(Data extracted from a collection)
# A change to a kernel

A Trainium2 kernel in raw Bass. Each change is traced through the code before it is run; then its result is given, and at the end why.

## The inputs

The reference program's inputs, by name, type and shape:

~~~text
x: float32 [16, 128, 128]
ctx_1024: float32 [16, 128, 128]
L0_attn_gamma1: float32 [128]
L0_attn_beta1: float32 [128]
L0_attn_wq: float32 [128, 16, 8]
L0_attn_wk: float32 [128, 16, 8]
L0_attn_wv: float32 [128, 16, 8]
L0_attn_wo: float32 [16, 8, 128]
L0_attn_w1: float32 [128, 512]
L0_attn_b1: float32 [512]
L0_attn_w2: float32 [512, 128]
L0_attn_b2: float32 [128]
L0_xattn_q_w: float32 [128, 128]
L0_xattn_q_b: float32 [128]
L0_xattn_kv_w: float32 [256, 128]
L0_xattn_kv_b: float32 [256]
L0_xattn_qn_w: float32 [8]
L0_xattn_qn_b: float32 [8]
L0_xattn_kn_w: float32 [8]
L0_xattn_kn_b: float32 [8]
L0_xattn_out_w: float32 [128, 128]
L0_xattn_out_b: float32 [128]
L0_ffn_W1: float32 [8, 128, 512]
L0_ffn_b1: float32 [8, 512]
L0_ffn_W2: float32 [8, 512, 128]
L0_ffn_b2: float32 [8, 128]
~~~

§ **Assignment**
The answer must consist of every line from the data that contains the word "inputs".

§ **Result of the exercise**
## The inputs
The reference program's inputs, by name, type and shape:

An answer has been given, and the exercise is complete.